Green Plug to Debut Green Power Processor ‘Demo Kit’ in Q2
Despite showing “strong interest” at CES in Green Plug’s Green Power Processor (GPP), CE makers “still remain skeptical” because any cost “is too much cost,” a Green Plug executive said. The GPP is an advanced system-on-chip that enables CE makers to design digital power adapter architectures that save energy by easing communication between the power source and the connected device, the company said. Green Plug had more than 40 meetings with CE executives at CES at which no one denied “the fact that digital control will replace analog control,” said Paul Panepinto, the company’s vice president of ecosystem development. “The question is at what point in time."

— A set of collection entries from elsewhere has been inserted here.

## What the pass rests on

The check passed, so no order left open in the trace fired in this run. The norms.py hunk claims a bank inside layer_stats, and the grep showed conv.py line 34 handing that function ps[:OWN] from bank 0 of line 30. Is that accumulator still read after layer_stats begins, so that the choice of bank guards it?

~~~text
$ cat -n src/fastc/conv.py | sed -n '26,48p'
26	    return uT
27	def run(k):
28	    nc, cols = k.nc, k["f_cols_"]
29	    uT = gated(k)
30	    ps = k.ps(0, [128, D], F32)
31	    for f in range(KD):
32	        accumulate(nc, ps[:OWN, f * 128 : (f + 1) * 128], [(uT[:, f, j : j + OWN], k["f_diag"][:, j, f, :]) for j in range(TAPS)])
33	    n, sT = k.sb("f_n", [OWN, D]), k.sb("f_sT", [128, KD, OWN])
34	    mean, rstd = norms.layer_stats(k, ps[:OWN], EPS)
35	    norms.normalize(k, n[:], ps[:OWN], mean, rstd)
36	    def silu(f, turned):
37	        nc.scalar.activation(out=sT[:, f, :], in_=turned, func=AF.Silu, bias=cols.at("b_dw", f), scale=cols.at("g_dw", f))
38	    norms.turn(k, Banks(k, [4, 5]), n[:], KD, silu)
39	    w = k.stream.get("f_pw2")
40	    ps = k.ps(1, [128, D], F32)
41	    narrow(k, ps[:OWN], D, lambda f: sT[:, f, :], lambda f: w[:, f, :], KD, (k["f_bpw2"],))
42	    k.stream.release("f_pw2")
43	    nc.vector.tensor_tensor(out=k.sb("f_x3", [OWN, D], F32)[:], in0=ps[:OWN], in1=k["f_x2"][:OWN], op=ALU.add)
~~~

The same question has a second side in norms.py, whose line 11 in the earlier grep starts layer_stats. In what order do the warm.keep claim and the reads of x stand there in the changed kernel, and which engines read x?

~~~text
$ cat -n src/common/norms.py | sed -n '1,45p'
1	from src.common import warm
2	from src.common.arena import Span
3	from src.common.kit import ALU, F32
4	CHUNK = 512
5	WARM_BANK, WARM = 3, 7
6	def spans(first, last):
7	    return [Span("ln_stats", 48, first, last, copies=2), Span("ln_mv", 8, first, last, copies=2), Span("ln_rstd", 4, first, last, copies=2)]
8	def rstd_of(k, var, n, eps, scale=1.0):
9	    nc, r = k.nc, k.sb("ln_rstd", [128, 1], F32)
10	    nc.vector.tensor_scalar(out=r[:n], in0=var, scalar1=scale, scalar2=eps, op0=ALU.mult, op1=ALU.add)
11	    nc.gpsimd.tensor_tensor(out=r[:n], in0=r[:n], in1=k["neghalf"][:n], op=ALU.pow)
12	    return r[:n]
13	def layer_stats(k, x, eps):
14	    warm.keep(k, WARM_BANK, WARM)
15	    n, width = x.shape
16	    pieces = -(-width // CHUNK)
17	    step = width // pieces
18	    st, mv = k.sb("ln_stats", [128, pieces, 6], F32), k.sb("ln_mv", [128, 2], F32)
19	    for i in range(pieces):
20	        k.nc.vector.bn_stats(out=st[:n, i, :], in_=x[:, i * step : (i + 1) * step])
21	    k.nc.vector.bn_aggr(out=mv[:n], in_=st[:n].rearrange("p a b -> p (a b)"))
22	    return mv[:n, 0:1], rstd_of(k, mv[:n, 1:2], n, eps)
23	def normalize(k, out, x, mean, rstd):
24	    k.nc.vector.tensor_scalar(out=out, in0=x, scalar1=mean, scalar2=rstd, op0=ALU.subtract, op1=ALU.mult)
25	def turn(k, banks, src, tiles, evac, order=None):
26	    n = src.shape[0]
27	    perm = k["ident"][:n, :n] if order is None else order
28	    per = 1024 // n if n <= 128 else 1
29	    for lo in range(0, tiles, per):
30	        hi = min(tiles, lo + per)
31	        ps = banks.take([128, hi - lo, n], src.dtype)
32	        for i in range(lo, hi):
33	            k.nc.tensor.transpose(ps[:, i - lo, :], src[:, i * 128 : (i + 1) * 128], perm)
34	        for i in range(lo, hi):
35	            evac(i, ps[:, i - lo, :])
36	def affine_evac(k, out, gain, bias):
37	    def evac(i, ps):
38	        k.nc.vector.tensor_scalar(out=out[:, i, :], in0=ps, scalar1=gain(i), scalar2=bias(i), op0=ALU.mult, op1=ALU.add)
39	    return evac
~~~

Industry executives were “encouraged” by projections that the new processor in “high volume could be even sub one dollar,” which is “in line with the pricing they now pay for analog control,” Panepinto told our affiliated newsletter Green Electronics Daily. But they want to see a demonstration of the energy savings that the chip can produce, he said. The GPP is going into a “development board” and from there to a “some advanced power supply design,” he said. “But the challenge is that there is no such thing as an apples to apples comparison of the energy efficiency improvements you are going to get,” he said. That’s because a GPP chip in a state-of-the-art, conventional external power supply that runs on an analog chip is only going to perform at about the same level as the analog chip, he said. But “if you make the design optimized for digital, it is going to then leverage that capability and should perform better,” Panepinto said.
"We have a CE vendor audience that’s hopeful that this new technology has met the price point that they need and that it will offer additional functionality to improve energy savings and efficiency,” he said. But they won’t be able to see that until “they put up the best of their power supplies, and we put up the best of ours and do the measurement.” Green Plug plans to bring out a GPP “demo kit” in the second quarter and “we expect to be working with a few select vendors doing some of our measurements and we hope to publish some results by June or July,” he said.
Panepinto said he believes CE makers have gotten over safety and reliability concerns with the GPP. “There were more fears of having an interoperable open-system universal power interface,” he said. Device makers have now come to understand that while they could make the adapter with the GPP chip universal, they don’t have to. “They can restrict the use of any power source to their own product,” he said. “They can choose to not accept power from anything they haven’t preauthorized.” CE makers were concerned that someone was going to plug in a $10 power supply made overseas into their “wonderful product” and cause a problem, and “they didn’t want to deal with that.”
As for GPP’s energy savings potential, Green Plug has some “theoretical models” now that show that “savings can be significant,” Panepinto said. But his company hopes to do measurements with vendors in the second quarter, he said. Green Plug is now working with the U.K.’s Pure Digital Radio and hopes to have the GPP chips in Pure products by the end of 2011, he said. “We also hope to engage with one or two major vendors in some design products this year but you won’t see products introduced [with GPP] until late in 2012.” He declined to name the CE makers.